Henry Patrick Marie, Count Russell-Killough (1834–1909) was one of the pioneers of Pyrenean exploration, known for his obsession with the Vignemale, and considered an early Pyrénéist of the 19th century.

==Early life==
Russell's father was Thomas John Russell, who was feudal baron of Killough, County Down, and a relative of Charles Russell, later Baron Russell of Killowen. Thomas John Russell emigrated to France aged 22 to escape anti-Catholic discrimination in Ireland.

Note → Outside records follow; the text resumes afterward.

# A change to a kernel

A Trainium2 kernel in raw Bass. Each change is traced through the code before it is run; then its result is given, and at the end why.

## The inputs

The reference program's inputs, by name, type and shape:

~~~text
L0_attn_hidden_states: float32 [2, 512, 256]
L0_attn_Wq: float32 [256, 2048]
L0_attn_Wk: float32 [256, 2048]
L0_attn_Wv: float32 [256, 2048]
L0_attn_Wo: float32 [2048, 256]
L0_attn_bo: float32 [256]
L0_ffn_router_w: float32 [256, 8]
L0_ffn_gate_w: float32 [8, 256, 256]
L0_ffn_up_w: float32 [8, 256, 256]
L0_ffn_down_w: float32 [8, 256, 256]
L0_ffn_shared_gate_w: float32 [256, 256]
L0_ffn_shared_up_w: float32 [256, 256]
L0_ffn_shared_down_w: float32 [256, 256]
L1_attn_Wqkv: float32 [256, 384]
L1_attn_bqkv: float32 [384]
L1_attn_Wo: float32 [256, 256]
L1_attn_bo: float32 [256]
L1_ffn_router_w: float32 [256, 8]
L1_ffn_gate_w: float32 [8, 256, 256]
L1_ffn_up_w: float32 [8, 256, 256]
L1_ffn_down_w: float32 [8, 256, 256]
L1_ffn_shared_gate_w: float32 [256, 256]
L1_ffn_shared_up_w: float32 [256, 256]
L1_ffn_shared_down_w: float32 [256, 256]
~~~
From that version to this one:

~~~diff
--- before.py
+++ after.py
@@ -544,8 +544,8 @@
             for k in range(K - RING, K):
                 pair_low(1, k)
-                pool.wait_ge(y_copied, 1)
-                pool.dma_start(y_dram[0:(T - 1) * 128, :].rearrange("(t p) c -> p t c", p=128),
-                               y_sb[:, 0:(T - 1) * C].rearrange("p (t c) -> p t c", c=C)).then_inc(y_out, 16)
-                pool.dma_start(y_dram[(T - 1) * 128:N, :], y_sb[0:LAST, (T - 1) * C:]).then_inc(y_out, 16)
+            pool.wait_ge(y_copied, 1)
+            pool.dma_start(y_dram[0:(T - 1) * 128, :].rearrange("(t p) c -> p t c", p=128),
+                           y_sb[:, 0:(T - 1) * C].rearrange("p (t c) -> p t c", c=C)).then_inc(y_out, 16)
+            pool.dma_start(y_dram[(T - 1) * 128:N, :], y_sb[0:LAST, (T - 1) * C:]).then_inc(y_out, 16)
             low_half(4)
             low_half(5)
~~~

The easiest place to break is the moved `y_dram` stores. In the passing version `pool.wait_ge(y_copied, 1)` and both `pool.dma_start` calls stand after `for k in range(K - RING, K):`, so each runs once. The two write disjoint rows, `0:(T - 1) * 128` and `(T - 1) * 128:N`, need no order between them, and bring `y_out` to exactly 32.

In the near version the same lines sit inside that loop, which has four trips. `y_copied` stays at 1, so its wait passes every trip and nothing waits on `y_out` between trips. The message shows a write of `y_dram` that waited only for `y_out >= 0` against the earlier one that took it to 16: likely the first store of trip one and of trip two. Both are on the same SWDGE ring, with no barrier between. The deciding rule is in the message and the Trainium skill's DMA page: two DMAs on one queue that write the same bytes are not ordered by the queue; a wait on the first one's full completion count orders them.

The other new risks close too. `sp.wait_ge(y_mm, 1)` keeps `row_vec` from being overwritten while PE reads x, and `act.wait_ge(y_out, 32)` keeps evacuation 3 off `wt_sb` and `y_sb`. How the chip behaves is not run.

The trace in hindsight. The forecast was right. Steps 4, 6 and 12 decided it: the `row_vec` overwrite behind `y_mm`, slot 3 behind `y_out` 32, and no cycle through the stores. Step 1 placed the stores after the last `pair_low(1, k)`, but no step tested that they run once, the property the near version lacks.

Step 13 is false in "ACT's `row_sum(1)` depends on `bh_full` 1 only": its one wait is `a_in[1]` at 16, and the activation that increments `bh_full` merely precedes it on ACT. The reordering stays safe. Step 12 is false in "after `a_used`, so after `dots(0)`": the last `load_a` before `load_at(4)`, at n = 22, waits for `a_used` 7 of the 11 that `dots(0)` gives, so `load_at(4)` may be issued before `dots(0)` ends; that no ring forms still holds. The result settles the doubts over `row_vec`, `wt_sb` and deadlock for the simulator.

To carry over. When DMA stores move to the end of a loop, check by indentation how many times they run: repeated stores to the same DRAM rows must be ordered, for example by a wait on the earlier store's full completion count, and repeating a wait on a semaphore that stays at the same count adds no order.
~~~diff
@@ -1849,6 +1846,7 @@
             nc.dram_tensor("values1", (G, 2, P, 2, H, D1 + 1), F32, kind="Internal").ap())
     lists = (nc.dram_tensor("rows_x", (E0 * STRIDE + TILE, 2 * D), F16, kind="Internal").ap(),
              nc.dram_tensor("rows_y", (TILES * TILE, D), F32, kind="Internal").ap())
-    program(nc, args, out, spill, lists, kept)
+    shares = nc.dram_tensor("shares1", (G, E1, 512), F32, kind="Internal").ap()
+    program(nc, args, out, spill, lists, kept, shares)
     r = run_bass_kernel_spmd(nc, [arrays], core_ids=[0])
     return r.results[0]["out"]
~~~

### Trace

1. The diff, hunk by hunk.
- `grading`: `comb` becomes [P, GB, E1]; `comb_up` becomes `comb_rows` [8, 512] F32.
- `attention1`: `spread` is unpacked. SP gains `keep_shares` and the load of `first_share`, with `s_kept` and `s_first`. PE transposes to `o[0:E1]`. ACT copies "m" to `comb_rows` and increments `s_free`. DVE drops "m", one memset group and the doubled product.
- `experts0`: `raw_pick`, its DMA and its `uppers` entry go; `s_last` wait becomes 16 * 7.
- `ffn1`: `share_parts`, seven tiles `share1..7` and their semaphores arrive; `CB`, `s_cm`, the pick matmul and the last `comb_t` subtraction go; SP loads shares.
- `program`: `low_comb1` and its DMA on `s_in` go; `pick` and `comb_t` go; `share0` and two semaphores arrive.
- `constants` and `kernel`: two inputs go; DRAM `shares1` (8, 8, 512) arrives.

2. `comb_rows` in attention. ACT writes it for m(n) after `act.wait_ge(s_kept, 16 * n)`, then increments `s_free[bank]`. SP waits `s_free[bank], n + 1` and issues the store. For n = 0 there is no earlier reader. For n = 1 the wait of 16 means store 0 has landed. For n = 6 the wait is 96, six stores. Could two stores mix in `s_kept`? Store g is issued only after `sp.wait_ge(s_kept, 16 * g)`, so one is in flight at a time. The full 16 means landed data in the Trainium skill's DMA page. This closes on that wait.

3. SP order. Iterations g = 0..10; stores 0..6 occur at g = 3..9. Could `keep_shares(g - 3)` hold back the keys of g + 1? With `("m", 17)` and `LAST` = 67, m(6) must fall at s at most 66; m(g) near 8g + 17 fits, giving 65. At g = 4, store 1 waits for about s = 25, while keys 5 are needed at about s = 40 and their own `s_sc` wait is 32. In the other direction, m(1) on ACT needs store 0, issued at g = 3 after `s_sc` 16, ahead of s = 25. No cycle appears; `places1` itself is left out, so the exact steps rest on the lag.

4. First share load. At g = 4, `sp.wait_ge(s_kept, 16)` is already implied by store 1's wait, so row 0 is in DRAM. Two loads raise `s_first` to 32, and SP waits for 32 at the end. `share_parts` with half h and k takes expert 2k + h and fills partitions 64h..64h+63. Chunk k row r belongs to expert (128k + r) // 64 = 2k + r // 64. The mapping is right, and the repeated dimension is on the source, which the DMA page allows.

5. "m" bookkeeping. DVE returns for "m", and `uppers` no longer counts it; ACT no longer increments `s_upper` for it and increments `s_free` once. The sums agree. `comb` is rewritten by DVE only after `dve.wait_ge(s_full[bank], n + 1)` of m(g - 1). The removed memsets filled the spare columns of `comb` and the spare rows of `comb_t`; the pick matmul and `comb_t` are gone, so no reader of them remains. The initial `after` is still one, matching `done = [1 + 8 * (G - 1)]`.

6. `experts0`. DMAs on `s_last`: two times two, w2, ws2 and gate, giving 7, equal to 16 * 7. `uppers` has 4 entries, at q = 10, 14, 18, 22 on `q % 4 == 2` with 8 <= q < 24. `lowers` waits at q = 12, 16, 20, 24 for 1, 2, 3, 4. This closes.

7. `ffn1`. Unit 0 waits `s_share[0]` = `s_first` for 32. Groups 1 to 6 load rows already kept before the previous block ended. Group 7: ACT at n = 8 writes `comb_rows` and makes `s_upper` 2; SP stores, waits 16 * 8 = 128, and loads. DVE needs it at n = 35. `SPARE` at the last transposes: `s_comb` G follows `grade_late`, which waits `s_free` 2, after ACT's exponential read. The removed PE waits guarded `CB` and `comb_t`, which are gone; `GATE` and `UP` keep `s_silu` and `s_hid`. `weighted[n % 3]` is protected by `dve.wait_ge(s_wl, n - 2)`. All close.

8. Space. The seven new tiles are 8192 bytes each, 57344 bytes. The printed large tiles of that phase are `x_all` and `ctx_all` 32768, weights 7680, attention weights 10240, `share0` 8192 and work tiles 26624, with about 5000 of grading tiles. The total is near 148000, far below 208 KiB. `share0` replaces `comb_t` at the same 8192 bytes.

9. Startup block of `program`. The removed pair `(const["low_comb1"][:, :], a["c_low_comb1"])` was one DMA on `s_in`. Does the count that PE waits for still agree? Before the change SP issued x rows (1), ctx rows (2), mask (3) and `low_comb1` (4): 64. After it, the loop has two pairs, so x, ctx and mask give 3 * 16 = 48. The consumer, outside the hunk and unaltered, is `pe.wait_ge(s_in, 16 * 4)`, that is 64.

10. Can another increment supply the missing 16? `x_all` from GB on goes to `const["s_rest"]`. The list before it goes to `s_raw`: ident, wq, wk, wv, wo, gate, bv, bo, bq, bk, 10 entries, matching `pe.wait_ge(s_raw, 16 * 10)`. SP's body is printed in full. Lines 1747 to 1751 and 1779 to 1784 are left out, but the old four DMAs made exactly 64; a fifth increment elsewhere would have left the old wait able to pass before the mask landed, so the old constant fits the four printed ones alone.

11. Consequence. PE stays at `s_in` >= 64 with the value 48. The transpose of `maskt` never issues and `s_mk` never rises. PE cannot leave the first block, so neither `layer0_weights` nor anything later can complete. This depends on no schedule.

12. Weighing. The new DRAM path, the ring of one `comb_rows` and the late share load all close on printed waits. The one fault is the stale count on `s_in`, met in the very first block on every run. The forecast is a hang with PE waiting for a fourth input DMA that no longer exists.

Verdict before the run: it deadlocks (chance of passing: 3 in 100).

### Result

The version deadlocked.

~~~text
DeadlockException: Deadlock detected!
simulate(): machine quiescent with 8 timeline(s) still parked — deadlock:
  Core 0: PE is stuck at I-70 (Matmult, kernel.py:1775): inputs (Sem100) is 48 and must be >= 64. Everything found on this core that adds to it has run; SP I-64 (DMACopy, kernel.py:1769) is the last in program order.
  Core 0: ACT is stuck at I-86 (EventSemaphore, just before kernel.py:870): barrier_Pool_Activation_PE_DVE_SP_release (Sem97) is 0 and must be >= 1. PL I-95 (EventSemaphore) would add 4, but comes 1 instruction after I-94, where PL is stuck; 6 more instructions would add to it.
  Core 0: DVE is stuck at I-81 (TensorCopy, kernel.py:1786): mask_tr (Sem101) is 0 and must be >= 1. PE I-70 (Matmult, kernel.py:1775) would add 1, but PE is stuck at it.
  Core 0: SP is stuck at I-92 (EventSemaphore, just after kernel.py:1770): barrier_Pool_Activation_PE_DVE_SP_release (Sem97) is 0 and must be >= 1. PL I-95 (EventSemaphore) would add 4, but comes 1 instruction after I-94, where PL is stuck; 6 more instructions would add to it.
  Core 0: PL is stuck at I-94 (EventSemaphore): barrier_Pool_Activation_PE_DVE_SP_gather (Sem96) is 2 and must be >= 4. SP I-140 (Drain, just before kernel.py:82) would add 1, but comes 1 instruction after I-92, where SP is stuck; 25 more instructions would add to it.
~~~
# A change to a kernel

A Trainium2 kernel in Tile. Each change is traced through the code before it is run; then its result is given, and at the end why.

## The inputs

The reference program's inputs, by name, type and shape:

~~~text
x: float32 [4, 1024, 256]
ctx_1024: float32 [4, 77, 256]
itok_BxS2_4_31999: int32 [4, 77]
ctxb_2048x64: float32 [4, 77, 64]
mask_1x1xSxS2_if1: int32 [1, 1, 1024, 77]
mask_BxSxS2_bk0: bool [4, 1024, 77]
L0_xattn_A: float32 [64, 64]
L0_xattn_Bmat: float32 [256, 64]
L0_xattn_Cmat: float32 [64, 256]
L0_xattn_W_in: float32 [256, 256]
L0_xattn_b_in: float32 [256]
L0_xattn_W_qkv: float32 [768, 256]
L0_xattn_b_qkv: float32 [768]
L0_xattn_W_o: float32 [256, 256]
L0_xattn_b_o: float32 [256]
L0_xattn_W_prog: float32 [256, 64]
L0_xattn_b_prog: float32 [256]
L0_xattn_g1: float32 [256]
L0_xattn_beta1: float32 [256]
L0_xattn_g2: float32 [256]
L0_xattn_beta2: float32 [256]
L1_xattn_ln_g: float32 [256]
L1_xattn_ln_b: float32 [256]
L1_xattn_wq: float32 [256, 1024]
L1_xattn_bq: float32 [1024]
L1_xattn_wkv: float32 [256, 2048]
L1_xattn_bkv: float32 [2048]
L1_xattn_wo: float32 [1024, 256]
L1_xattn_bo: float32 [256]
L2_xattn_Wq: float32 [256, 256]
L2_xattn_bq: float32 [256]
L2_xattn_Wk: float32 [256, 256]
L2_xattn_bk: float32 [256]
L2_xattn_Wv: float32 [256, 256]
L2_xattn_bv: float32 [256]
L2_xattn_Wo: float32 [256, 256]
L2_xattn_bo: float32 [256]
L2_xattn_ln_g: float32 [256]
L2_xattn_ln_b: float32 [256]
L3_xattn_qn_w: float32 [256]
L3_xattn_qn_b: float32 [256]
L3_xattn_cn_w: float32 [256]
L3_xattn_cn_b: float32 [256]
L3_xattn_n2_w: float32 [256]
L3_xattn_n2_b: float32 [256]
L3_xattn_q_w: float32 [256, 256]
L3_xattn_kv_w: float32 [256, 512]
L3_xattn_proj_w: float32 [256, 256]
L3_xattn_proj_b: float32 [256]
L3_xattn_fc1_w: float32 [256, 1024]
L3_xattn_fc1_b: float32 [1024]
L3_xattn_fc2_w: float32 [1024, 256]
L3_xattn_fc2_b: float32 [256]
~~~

He fought in the Papal Army in 1860 and was made a Papal Count in 1862. Henry was born in Toulouse to Thomas' second wife, Marie-Josephine-Aglaë-Ferdinande, daughter of the Marquis de Flamarens. Henry was educated in Ireland at Clongowes Wood College.

Henry Russell undertook his first distant voyage at the age of 23, to North America.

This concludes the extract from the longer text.